Well, as I was working through the above Domalicious came on chat, and we talked for awhile. She said that everything was going extremely well and that she was very happy! I am so relieved!
Since this relationship is still in it's infancy there is much I do not yet know as far as how the dynamics will actually work, but I know now I just need to be patient and allow it to develop with Master's and Domalicious' guidance. It is a bit scary to be in the dark about so much, but I think I have a better understanding of that now.
I got home a short time ago after taking Domalicious into the city to meet Master. They will be sharing a hotel, spending time getting to know one another better and of course Domalicious will get her first experience serving Master in person. Master has said that I will not be allowed to participate in their first several meetings as they get to know one another and establish their relationship. I am excited for Domalicous, and a bit nervous as well, I hope that it will all work out and that she will be okay.
I am not worried about her being unsafe with Master (well, okay I am just a tiny bit as I always am when she first spends alone time with a new guy), but I am worried that things will move to fast, that she may be overwhelmed, that the sub experience may be emotionally overwhelming for her. From what I have seen of Master I think that he will train her carefully and not give her more than she can handle, but as a sub I know how powerful those emotions can be. Domalicious is already experiencing how strong those emotions can be, she is already developing very strong feelings for Master. I am so in love with Domalicious and I just do not want to see her hurt.

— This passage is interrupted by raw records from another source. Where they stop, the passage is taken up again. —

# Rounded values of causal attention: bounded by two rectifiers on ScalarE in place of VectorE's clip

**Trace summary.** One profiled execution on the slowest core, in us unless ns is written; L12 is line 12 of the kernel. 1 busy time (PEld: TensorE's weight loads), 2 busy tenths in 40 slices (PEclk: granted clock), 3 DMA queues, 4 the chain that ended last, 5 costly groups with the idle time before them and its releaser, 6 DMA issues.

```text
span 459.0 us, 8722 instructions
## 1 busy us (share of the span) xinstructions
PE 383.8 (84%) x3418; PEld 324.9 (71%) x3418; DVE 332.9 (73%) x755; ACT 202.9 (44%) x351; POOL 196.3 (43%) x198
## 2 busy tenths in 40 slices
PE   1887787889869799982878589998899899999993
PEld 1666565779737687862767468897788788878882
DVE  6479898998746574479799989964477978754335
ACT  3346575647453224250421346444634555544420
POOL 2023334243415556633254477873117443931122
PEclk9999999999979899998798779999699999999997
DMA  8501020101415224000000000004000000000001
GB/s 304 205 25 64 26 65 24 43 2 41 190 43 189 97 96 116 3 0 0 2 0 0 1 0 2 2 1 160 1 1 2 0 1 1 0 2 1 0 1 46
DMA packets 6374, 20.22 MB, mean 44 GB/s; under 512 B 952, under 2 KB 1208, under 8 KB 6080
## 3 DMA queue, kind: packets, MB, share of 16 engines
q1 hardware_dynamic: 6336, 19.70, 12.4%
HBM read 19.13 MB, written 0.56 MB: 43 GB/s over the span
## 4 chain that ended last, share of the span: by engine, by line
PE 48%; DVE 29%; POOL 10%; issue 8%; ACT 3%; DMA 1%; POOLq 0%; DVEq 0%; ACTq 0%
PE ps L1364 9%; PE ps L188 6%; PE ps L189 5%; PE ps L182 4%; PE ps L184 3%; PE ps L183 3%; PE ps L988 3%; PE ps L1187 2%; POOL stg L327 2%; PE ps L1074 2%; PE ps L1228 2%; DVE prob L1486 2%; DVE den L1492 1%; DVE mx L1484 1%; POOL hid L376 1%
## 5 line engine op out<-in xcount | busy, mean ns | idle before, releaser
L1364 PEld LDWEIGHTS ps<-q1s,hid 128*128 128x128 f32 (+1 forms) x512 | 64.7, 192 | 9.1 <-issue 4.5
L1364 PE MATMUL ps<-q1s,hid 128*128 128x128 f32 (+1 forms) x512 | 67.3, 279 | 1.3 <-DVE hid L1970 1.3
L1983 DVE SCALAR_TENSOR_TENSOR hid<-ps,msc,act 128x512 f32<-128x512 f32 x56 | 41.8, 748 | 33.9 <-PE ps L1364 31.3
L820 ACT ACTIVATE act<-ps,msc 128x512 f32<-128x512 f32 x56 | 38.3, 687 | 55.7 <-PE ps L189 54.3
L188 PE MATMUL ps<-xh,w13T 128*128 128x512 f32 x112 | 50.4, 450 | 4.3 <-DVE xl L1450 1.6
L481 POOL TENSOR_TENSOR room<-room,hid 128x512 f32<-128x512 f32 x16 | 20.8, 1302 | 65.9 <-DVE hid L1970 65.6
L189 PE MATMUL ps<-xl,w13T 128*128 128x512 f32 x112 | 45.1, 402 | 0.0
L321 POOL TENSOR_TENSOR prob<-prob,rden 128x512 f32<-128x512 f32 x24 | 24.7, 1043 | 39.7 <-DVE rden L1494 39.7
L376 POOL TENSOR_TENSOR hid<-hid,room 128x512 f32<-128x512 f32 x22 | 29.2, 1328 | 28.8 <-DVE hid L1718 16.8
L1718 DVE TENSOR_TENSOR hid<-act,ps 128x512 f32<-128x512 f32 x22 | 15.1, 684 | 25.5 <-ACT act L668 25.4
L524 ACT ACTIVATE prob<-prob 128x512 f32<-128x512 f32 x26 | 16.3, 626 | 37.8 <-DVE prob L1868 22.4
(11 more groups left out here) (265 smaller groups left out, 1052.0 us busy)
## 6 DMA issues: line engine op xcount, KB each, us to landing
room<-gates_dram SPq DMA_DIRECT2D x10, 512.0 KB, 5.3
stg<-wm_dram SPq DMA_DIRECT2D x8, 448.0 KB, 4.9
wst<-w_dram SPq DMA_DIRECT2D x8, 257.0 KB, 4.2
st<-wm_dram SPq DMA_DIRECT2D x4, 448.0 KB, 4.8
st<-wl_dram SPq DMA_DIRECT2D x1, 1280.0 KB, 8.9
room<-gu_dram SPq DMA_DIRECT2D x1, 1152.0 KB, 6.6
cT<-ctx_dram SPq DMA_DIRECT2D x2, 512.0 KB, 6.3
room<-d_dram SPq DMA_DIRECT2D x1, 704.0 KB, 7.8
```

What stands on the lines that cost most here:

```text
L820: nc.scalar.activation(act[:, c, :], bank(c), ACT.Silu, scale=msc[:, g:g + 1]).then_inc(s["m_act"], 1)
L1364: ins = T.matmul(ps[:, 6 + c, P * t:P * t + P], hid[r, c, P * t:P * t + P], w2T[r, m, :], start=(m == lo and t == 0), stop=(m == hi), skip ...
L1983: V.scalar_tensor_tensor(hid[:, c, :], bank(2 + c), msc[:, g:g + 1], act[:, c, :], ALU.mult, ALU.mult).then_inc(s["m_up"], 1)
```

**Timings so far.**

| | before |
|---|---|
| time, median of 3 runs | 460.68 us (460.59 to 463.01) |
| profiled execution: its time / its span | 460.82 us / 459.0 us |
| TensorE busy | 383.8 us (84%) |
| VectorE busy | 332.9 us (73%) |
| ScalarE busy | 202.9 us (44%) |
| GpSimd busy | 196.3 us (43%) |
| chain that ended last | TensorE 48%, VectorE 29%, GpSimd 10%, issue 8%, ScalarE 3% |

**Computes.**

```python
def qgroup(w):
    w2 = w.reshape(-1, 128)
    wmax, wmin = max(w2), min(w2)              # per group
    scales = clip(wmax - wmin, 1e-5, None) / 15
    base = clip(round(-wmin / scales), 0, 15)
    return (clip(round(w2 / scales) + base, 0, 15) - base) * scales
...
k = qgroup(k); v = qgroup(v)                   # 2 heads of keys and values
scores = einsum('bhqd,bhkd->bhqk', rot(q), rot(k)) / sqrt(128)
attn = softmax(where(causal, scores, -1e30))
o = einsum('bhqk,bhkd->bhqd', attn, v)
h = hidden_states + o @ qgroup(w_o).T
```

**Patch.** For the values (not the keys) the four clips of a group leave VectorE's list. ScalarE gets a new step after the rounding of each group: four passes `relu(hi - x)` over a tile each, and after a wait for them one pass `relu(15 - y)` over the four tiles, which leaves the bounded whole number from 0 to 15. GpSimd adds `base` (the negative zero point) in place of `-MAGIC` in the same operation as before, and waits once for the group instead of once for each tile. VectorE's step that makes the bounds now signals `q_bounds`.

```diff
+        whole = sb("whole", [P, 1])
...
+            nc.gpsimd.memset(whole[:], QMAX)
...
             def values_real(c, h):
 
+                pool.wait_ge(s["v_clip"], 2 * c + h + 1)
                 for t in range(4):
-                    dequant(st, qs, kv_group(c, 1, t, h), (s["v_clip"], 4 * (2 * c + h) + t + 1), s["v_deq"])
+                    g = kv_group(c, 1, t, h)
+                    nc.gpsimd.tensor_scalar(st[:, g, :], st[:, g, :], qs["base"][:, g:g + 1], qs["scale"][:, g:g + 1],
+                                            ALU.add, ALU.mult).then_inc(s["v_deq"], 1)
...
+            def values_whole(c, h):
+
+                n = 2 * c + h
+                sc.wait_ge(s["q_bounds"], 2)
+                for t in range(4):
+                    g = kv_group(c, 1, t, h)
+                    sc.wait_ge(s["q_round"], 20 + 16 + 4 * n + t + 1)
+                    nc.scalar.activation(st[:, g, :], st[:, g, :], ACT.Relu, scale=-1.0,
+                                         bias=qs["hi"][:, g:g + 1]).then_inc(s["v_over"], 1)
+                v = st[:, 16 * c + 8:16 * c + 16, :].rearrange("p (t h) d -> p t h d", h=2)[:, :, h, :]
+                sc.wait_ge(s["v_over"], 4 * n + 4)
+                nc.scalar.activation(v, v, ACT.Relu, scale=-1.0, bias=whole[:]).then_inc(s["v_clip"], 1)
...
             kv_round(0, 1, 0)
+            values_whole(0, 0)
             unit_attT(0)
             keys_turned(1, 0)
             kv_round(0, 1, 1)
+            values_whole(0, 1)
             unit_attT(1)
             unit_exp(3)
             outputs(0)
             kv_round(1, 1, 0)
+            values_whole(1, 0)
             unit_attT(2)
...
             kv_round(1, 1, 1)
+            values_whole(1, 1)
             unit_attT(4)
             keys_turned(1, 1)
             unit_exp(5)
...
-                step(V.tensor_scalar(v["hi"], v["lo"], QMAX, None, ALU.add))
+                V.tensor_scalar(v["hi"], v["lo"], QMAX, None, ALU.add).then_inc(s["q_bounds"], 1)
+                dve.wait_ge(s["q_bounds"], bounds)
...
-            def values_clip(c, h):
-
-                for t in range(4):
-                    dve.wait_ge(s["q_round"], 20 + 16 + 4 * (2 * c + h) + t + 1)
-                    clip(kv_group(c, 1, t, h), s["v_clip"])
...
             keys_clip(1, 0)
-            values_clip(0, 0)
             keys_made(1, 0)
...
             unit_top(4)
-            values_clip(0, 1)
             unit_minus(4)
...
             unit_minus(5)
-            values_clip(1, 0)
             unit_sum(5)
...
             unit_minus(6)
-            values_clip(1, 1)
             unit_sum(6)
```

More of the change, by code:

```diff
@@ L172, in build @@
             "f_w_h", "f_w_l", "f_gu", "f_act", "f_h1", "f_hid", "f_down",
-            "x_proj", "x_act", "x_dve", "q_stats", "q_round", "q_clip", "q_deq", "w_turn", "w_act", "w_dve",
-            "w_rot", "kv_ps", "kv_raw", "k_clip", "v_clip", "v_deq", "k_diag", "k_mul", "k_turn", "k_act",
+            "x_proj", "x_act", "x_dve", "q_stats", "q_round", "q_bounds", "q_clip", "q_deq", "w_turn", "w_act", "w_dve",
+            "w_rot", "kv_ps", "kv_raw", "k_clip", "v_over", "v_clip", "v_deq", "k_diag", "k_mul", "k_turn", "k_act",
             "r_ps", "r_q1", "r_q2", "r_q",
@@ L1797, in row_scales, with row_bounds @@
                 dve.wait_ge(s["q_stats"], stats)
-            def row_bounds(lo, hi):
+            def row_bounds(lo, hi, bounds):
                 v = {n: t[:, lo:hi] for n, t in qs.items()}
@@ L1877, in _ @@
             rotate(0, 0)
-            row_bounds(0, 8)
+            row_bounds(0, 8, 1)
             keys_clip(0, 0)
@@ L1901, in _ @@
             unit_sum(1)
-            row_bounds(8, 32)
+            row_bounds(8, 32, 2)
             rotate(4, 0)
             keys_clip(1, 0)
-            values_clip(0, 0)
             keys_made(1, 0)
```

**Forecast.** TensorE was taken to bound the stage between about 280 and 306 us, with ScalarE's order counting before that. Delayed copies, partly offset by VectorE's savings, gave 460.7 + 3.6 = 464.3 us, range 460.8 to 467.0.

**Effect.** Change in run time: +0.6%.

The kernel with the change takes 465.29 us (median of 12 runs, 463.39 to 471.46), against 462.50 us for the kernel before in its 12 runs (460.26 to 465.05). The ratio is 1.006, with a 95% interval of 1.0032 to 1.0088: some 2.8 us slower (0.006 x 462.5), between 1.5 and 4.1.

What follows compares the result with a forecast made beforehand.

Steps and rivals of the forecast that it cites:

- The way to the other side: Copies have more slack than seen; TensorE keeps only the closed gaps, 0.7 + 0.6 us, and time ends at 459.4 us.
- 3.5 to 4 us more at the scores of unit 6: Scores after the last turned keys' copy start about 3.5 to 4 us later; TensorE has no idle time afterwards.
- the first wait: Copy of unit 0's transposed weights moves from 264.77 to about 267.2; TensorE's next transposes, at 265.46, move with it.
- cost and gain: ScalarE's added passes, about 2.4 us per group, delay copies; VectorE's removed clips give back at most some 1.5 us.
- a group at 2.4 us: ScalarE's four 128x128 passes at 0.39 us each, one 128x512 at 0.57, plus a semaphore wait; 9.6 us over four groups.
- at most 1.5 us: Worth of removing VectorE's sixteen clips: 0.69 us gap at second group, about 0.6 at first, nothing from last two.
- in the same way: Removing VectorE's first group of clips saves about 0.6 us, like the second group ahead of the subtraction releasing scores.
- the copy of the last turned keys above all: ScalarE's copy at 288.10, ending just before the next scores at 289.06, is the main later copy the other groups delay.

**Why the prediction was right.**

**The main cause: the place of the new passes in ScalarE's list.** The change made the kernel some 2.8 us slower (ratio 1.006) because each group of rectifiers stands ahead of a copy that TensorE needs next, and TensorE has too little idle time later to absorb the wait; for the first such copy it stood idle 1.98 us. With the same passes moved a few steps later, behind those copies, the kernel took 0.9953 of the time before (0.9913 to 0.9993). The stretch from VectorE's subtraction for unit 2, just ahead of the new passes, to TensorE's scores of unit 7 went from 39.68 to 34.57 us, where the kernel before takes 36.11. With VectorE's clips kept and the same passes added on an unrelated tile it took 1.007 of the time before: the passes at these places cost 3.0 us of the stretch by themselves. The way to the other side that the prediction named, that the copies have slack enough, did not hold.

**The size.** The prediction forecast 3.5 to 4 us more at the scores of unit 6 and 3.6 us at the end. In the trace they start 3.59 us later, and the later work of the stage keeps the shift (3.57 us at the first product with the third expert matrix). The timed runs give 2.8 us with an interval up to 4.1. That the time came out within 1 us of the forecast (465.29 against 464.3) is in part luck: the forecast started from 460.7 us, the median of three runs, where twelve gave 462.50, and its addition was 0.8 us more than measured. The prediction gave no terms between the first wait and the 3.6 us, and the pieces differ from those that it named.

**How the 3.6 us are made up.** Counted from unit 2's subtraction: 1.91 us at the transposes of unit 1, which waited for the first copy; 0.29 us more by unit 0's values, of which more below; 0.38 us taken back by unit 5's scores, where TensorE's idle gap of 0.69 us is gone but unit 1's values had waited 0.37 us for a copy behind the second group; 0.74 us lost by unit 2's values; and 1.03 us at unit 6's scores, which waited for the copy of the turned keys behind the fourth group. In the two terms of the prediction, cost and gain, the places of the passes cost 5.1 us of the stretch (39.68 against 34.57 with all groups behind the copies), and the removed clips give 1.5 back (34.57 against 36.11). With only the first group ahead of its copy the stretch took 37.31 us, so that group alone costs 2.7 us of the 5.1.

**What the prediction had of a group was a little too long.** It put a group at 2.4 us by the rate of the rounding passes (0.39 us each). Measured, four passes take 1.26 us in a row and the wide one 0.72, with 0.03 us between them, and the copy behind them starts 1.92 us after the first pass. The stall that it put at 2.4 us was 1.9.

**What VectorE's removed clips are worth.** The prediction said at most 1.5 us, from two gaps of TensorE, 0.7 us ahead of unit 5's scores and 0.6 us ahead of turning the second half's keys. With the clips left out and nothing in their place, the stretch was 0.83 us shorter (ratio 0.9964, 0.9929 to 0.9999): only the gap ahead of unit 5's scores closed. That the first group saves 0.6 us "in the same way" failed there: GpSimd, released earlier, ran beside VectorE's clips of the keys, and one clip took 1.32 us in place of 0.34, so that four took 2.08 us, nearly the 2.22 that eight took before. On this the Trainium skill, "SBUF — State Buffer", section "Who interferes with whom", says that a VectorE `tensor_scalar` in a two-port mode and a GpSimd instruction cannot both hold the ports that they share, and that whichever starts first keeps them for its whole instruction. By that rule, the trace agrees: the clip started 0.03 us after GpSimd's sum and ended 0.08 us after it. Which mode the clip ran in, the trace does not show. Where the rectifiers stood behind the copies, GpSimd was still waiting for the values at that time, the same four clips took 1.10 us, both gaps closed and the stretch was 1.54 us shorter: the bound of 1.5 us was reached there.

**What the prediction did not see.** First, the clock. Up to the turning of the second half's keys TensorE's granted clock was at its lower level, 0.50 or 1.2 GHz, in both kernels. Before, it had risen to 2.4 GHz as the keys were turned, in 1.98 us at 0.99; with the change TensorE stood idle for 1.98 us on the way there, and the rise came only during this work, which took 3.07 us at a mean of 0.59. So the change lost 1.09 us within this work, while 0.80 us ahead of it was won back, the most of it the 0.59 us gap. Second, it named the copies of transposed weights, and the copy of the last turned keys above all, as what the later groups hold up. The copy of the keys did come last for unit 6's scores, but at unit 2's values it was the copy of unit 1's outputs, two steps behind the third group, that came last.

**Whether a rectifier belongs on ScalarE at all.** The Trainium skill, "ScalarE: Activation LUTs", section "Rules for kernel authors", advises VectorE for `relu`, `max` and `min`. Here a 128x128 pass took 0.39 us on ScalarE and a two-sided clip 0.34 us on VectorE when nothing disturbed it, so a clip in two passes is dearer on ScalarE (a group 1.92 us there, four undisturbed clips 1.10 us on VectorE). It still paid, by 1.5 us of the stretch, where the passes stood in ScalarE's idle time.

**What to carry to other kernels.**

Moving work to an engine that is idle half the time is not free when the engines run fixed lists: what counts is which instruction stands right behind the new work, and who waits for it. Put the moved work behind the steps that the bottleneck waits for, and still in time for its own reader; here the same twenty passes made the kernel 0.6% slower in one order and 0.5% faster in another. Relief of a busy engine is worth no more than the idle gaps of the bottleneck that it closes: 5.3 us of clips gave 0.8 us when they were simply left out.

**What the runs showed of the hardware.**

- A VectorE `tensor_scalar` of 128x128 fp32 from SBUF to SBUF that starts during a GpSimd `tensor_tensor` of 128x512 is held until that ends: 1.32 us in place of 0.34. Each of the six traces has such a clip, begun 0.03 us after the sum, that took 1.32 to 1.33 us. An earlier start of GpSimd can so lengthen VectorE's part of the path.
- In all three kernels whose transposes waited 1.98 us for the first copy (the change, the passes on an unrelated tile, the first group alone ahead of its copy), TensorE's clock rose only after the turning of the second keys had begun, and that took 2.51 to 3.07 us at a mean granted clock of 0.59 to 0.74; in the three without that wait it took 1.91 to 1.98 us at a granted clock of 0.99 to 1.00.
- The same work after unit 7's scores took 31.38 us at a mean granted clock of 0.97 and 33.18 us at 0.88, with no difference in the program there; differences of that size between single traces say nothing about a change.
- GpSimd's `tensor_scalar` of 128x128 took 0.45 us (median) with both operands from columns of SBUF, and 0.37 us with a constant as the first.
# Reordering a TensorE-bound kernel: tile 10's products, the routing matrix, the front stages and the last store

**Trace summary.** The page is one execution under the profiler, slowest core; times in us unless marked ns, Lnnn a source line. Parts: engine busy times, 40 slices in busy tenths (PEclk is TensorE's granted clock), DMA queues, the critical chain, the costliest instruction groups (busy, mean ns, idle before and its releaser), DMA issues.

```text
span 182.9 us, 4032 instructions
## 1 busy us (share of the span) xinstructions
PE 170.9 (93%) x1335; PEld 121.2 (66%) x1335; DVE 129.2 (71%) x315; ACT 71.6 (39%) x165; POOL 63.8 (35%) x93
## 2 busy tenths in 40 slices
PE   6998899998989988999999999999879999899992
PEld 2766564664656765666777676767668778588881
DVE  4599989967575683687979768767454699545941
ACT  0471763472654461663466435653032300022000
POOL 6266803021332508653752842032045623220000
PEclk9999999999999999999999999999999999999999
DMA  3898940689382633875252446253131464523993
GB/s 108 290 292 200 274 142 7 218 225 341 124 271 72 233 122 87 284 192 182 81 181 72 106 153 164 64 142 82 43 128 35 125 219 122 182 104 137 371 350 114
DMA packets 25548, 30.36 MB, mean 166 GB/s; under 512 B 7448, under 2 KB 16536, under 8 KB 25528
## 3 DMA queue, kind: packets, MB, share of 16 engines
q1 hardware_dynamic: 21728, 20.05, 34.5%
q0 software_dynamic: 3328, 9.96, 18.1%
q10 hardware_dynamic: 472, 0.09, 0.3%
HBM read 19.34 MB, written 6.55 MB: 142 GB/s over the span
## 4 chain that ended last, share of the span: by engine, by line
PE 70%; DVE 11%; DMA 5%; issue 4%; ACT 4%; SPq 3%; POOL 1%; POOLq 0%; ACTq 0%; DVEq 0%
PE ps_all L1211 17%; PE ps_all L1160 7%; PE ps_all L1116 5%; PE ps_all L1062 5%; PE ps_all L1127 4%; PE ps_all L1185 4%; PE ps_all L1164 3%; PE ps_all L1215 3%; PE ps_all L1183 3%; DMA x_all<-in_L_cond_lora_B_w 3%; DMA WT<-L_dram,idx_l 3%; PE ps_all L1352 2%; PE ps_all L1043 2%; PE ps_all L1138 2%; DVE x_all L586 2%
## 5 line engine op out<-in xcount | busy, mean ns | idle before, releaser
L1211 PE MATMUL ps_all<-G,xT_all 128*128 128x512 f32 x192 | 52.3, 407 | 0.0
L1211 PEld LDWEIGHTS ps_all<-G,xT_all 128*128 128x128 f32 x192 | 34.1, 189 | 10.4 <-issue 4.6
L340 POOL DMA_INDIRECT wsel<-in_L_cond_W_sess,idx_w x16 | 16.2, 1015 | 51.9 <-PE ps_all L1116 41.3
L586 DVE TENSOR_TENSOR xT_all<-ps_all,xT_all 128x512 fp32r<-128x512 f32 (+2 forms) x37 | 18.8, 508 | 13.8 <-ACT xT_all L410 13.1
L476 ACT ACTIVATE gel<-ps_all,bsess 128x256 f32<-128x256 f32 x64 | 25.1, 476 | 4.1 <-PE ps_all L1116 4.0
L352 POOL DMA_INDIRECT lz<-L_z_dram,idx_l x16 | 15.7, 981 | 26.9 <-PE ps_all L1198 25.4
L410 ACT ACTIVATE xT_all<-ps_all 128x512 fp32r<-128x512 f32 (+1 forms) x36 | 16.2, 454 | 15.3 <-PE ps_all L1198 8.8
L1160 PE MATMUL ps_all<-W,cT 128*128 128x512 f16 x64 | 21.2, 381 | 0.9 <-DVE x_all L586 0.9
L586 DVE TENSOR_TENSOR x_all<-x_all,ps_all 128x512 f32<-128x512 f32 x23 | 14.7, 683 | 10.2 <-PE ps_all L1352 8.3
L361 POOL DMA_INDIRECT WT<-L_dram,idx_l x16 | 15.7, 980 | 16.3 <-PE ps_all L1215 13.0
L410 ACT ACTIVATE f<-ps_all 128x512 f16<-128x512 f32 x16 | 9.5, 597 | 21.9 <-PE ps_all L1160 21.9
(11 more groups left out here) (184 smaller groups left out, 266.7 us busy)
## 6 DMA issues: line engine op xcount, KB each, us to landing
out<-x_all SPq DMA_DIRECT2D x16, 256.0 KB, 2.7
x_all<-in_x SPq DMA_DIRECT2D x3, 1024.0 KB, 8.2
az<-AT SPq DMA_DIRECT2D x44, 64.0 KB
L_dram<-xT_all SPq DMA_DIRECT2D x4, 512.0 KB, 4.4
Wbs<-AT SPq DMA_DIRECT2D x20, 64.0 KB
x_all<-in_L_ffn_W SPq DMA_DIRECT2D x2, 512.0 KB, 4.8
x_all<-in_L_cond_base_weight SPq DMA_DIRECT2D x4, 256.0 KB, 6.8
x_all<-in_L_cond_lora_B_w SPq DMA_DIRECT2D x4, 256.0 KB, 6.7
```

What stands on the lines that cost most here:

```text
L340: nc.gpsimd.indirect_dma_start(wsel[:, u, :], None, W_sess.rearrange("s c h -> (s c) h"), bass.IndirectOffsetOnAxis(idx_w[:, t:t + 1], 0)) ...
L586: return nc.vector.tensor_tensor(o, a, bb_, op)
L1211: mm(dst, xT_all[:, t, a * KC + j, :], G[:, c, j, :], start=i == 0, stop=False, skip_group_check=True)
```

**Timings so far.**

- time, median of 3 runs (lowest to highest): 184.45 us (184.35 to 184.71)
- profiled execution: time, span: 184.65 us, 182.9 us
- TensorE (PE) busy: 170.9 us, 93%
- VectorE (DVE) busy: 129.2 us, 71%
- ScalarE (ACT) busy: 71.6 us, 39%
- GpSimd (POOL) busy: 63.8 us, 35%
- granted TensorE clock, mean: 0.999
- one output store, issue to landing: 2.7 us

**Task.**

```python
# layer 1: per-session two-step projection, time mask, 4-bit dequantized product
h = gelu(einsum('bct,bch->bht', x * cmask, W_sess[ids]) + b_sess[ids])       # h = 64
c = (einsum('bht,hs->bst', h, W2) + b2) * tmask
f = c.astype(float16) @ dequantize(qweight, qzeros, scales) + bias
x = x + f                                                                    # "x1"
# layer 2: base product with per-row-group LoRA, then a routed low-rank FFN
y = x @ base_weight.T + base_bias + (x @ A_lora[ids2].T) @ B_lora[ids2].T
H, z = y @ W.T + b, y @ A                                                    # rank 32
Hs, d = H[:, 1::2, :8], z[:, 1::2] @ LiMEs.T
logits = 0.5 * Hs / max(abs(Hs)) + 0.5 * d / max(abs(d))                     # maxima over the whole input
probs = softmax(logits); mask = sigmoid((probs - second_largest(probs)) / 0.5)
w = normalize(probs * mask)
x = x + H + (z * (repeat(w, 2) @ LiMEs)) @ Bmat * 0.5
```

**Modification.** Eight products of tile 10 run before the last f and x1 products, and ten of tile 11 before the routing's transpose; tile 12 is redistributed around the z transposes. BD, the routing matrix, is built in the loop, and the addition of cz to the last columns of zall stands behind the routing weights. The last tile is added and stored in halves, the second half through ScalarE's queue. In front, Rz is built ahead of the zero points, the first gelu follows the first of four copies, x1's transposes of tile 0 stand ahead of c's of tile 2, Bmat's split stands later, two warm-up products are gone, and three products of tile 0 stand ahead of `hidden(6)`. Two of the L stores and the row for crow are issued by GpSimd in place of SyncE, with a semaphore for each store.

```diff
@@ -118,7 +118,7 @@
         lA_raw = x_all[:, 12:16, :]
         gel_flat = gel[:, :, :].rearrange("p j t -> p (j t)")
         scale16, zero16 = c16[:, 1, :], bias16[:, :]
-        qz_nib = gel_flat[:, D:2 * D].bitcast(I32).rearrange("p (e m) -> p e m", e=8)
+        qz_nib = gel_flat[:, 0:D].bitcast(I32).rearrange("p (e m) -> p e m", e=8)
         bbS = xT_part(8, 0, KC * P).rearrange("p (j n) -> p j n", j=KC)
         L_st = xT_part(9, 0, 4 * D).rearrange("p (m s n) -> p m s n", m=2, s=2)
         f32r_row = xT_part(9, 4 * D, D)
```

Things are evolving very quickly, which I think is okay, it all feels right, but it is a bit scary too. I am so thrilled to see my wife/owner so happy, she is on cloud nine when she is serving Master. D/s relationships do seem to move faster than vanilla relationships, I suppose due to the way we must open ourselves up in a D/s situation, we get to know each other so intimately so much sooner. I just hope that it does not turn bad suddenly. I trust Domalicous and her judgement in these matters, and we have been discussing it a lot. I think that one thing we both feel strongly about is that, even if things do not work out in the end, this has already been an amazing experience.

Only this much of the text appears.